Bain e Chiad estavam agachadas, tranquilas, junto ao Guia, e Loial e Faile assentaram os cavalos ali perto, com os lampiões em mãos. O Ogier segurava as rédeas dos cavalos de cargas, e as orelhas peludas se contorciam enquanto olhava de Faile para Perrin, depois de volta para Faile. A jovem, por outro lado, parecia absorta em ajustar as luvas de cavalgada, de couro verde macio e com falcões dourados bordados no dorso. Também trocara de vestido. O novo tinha o mesmo corte, com gola alta e saias divididas, mas era de uma seda brocada verde-escura, e parecia enfatizar o busto. Perrin nunca a vira naquele vestido.

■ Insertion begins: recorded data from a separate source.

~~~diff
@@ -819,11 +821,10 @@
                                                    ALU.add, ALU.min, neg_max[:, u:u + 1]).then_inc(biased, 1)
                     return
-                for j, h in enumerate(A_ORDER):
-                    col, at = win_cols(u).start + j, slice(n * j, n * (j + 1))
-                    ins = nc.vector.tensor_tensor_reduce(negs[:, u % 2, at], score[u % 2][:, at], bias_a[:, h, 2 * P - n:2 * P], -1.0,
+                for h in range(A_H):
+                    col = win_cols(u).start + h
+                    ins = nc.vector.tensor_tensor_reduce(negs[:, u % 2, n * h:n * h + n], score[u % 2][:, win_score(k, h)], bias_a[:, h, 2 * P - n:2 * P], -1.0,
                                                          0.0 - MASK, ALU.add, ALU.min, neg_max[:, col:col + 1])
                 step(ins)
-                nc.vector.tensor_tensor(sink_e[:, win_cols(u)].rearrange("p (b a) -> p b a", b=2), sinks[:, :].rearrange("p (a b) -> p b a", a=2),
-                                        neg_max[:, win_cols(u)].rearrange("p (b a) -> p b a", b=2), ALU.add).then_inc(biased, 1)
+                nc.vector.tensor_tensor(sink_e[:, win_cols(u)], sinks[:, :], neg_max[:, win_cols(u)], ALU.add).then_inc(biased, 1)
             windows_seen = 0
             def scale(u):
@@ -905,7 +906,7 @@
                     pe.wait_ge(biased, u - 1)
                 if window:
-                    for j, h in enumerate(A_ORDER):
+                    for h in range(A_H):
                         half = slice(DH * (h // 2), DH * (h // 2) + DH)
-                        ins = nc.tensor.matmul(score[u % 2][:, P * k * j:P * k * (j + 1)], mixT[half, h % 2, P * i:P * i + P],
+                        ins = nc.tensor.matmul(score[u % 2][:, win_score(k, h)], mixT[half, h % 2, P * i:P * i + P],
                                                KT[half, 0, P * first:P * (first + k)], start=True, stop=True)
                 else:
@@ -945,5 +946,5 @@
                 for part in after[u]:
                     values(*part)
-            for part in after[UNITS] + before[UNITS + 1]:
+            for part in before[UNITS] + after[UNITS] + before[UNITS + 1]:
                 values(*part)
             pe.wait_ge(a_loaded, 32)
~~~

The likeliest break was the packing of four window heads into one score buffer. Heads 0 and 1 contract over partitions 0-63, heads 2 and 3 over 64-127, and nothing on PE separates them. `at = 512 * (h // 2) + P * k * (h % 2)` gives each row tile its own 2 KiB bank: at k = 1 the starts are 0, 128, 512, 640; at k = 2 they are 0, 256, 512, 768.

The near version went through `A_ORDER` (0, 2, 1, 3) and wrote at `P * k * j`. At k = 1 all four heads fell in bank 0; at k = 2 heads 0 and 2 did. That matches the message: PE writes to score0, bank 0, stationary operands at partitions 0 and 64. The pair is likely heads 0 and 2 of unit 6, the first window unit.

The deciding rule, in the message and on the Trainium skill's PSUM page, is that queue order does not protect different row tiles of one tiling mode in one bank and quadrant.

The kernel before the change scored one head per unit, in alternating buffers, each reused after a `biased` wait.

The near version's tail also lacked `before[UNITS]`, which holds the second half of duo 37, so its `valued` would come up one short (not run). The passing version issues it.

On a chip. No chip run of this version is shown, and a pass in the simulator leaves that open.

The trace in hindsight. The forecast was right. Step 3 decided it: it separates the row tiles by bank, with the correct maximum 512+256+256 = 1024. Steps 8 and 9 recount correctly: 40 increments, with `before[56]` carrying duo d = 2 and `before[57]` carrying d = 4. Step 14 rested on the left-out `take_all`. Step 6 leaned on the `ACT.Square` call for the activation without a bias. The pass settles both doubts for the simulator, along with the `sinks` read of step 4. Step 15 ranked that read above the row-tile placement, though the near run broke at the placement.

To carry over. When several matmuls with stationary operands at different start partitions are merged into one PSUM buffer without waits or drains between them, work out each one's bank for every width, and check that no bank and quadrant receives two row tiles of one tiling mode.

— O que é que você quer? — perguntou, desconfiado.
Faile olhou para cima, como se estivesse surpresa em vê-lo, inclinou a cabeça, pensativa, depois sorriu, como se acabasse de lhe ocorrer a resposta.
— Ah, sim. Queria saber se você aprendia a vir quando chamo.

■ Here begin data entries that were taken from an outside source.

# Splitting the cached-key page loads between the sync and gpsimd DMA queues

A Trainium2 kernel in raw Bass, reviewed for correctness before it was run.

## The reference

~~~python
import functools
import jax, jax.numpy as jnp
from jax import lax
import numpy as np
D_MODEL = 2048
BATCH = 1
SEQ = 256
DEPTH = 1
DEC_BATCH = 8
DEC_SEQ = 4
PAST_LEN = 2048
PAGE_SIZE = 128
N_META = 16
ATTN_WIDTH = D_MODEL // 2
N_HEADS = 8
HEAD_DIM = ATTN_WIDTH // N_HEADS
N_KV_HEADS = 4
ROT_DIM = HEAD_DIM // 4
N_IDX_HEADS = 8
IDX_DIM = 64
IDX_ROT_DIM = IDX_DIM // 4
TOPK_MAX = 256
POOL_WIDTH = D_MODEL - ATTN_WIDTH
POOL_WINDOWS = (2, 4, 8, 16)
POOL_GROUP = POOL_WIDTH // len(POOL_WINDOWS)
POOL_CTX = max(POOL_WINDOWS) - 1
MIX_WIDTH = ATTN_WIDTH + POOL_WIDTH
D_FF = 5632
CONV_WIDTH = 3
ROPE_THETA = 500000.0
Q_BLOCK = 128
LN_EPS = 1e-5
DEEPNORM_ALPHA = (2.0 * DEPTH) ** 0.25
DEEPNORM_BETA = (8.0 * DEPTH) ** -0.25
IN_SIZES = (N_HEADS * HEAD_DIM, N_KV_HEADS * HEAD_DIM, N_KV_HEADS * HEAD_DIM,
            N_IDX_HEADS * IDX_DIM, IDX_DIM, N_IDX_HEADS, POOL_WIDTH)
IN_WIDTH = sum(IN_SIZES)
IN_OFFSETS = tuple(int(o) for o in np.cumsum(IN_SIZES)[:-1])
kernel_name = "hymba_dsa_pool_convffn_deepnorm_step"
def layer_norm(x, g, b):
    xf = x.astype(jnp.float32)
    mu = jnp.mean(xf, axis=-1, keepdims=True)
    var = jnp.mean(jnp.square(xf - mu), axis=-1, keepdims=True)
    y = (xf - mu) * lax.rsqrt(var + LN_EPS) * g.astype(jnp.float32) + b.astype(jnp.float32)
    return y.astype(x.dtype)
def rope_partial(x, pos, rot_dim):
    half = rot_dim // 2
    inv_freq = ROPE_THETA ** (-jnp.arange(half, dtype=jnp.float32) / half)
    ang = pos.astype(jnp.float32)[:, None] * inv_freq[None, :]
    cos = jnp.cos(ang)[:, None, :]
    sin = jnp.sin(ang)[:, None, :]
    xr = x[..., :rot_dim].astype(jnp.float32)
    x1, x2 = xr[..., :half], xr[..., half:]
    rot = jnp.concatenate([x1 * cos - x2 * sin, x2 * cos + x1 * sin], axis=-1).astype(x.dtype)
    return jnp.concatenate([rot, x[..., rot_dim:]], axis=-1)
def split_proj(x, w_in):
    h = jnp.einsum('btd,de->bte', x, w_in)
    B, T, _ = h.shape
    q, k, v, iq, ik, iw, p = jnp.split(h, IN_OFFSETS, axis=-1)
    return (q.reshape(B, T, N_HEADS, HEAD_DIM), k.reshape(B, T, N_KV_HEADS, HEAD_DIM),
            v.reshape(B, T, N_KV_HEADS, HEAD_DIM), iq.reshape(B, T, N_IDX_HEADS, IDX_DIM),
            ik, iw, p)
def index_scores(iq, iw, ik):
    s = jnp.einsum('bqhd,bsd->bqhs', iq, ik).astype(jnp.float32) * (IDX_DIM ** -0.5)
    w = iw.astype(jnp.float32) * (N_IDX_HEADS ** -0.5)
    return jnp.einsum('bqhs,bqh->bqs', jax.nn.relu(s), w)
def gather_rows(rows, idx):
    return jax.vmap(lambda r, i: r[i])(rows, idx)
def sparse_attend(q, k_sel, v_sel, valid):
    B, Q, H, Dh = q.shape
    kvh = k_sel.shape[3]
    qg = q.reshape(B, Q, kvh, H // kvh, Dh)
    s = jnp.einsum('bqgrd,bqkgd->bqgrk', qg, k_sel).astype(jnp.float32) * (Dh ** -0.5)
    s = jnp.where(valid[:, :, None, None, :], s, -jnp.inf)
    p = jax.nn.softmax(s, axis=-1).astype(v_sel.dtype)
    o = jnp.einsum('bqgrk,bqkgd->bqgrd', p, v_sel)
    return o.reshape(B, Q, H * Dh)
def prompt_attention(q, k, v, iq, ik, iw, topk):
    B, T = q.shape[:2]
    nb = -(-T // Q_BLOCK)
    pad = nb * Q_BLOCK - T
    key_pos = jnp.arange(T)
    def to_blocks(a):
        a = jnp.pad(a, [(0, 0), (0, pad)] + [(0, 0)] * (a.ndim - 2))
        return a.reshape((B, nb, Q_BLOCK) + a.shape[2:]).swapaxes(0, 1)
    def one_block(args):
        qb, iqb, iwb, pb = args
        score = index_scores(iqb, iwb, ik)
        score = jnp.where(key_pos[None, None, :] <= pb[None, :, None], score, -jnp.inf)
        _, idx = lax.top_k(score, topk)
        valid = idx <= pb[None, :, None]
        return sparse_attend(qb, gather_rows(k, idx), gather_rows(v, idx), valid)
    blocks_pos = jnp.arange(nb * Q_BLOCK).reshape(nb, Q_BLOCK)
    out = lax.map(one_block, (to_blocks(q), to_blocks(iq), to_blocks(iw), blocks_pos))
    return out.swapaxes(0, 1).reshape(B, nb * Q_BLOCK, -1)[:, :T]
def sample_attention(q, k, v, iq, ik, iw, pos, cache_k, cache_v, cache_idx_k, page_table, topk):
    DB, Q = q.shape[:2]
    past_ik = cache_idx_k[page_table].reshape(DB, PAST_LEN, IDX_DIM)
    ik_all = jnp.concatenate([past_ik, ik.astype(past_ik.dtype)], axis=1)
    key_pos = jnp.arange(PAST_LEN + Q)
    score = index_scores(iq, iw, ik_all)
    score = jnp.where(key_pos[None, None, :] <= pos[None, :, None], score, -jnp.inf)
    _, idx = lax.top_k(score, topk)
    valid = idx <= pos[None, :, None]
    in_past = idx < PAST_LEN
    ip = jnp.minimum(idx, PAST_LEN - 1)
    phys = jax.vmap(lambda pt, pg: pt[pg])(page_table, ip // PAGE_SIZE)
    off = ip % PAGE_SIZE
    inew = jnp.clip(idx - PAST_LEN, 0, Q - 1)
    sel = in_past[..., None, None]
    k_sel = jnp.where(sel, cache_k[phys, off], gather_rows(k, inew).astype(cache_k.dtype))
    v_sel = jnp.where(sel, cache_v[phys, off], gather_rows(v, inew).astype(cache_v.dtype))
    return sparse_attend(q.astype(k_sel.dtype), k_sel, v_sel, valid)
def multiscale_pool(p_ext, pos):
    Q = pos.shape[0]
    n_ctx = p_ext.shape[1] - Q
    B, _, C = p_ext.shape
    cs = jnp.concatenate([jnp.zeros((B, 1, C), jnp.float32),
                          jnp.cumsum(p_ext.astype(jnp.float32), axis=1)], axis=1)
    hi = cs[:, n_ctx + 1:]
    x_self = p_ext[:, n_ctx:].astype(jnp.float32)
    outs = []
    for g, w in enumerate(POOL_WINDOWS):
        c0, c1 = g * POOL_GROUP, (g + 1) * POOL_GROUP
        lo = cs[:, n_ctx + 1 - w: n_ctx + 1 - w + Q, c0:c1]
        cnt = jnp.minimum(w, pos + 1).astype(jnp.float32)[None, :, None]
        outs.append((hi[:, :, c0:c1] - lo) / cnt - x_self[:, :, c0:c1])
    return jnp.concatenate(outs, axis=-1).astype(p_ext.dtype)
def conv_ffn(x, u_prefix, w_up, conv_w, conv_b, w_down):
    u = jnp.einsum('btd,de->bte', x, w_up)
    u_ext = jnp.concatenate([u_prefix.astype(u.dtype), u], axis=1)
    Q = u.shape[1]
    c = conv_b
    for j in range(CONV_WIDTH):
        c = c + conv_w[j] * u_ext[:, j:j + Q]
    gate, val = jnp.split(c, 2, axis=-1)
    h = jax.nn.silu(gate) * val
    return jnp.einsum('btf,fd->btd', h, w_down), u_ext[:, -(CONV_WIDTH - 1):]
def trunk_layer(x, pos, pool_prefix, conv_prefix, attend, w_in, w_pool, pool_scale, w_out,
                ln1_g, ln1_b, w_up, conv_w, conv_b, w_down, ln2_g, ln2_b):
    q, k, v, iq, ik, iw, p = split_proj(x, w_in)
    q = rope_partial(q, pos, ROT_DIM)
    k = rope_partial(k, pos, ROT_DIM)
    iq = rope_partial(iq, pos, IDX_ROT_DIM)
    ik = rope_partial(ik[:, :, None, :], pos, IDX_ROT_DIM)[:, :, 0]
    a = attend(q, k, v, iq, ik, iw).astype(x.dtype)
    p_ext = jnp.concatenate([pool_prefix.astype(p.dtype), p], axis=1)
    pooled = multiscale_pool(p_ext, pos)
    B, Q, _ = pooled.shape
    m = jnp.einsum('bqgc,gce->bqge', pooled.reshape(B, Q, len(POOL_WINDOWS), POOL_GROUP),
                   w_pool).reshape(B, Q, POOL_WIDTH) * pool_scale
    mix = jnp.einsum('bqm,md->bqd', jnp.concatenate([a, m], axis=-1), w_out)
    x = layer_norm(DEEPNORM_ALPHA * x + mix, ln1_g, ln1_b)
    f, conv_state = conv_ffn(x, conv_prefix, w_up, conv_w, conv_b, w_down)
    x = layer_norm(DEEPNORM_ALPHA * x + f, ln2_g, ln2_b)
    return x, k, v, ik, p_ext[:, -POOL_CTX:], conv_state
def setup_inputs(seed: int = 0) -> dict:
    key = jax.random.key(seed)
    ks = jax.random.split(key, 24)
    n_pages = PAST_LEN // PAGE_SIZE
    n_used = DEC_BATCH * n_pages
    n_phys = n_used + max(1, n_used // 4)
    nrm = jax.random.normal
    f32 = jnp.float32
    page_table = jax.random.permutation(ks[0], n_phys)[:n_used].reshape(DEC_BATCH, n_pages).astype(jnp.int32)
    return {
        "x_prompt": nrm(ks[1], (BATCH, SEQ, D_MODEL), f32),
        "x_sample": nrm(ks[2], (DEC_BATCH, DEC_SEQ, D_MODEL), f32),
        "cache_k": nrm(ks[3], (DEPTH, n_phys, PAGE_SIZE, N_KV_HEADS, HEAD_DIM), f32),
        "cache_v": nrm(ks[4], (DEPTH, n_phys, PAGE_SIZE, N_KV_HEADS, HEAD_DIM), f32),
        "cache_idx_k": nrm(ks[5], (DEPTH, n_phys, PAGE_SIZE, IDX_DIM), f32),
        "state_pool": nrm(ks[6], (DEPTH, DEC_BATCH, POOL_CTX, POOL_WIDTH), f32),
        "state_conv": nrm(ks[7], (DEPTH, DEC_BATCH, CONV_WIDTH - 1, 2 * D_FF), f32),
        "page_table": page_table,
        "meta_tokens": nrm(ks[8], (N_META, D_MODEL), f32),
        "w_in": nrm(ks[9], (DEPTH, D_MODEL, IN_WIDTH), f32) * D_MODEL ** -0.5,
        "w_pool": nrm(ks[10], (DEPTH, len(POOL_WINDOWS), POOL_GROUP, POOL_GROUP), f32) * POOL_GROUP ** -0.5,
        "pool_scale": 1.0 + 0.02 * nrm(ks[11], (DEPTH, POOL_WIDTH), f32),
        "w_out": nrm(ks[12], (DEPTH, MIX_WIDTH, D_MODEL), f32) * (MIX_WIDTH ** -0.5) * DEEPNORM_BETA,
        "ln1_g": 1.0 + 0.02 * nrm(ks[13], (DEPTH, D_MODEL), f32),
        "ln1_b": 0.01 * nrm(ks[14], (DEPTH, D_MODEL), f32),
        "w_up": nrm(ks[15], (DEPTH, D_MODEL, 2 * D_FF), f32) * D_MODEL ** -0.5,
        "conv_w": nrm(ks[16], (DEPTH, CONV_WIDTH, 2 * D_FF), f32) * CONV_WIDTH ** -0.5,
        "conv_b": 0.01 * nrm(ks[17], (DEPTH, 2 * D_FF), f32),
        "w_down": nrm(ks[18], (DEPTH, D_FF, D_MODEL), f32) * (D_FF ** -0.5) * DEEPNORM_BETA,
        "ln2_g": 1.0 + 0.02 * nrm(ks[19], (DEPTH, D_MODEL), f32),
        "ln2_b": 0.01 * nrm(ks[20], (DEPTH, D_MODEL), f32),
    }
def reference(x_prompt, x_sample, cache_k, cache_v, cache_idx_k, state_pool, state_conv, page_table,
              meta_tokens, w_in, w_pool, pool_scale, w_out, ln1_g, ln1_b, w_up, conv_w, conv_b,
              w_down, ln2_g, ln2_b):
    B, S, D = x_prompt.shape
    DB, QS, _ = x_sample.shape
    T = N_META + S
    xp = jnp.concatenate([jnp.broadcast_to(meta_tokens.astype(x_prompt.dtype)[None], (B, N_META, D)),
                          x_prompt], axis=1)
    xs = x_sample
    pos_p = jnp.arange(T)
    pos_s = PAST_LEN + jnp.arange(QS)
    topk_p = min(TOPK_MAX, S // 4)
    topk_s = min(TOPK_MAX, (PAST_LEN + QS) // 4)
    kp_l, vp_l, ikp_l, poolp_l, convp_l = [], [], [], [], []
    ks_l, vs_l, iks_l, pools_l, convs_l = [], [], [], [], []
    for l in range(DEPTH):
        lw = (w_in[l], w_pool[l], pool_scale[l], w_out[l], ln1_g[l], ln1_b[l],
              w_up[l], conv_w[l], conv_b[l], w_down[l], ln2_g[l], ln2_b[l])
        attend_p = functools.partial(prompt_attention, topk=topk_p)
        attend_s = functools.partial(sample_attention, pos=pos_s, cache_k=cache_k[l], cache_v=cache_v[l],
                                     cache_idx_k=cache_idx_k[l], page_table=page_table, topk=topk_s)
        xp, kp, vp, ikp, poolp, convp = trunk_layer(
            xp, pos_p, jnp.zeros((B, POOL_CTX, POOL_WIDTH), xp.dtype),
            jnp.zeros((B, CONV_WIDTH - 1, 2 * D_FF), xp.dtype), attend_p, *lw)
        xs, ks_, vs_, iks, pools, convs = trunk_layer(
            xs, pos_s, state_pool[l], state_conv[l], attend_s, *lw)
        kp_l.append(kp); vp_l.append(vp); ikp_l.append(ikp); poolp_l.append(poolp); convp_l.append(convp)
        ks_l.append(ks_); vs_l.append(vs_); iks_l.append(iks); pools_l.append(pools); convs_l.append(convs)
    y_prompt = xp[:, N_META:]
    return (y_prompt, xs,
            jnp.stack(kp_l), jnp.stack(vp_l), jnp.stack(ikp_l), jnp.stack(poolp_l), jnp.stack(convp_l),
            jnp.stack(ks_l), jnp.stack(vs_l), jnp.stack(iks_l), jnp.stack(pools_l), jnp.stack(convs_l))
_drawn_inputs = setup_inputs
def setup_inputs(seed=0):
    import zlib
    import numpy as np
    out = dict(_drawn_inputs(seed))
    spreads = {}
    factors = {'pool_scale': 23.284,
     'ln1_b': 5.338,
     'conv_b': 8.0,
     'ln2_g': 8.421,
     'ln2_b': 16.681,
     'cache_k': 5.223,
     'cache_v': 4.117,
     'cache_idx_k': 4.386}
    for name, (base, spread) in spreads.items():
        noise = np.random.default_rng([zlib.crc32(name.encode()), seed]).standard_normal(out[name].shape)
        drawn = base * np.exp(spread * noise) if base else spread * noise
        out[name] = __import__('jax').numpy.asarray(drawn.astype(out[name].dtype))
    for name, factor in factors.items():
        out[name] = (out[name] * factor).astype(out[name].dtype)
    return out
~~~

Ela alargou o sorriso, decerto porque ouvira o ranger dos dentes de Perrin, que esfregou o nariz. Havia um cheiro fraco de ranço por ali.
Gaul deu uma risadinha baixa.
— É feito tentar entender o sol, Perrin. Ele apenas existe, não é para ser compreendido. Você não pode viver sem ele, mas tem um preço. Assim são as mulheres.
Bain se inclinou para cochichar no ouvido de Chiad, e as duas gargalharam. Pelo jeito como olhavam para ele e Gaul, Perrin achou que não gostaria de ouvir o que as mulheres tinham achado tão engraçado.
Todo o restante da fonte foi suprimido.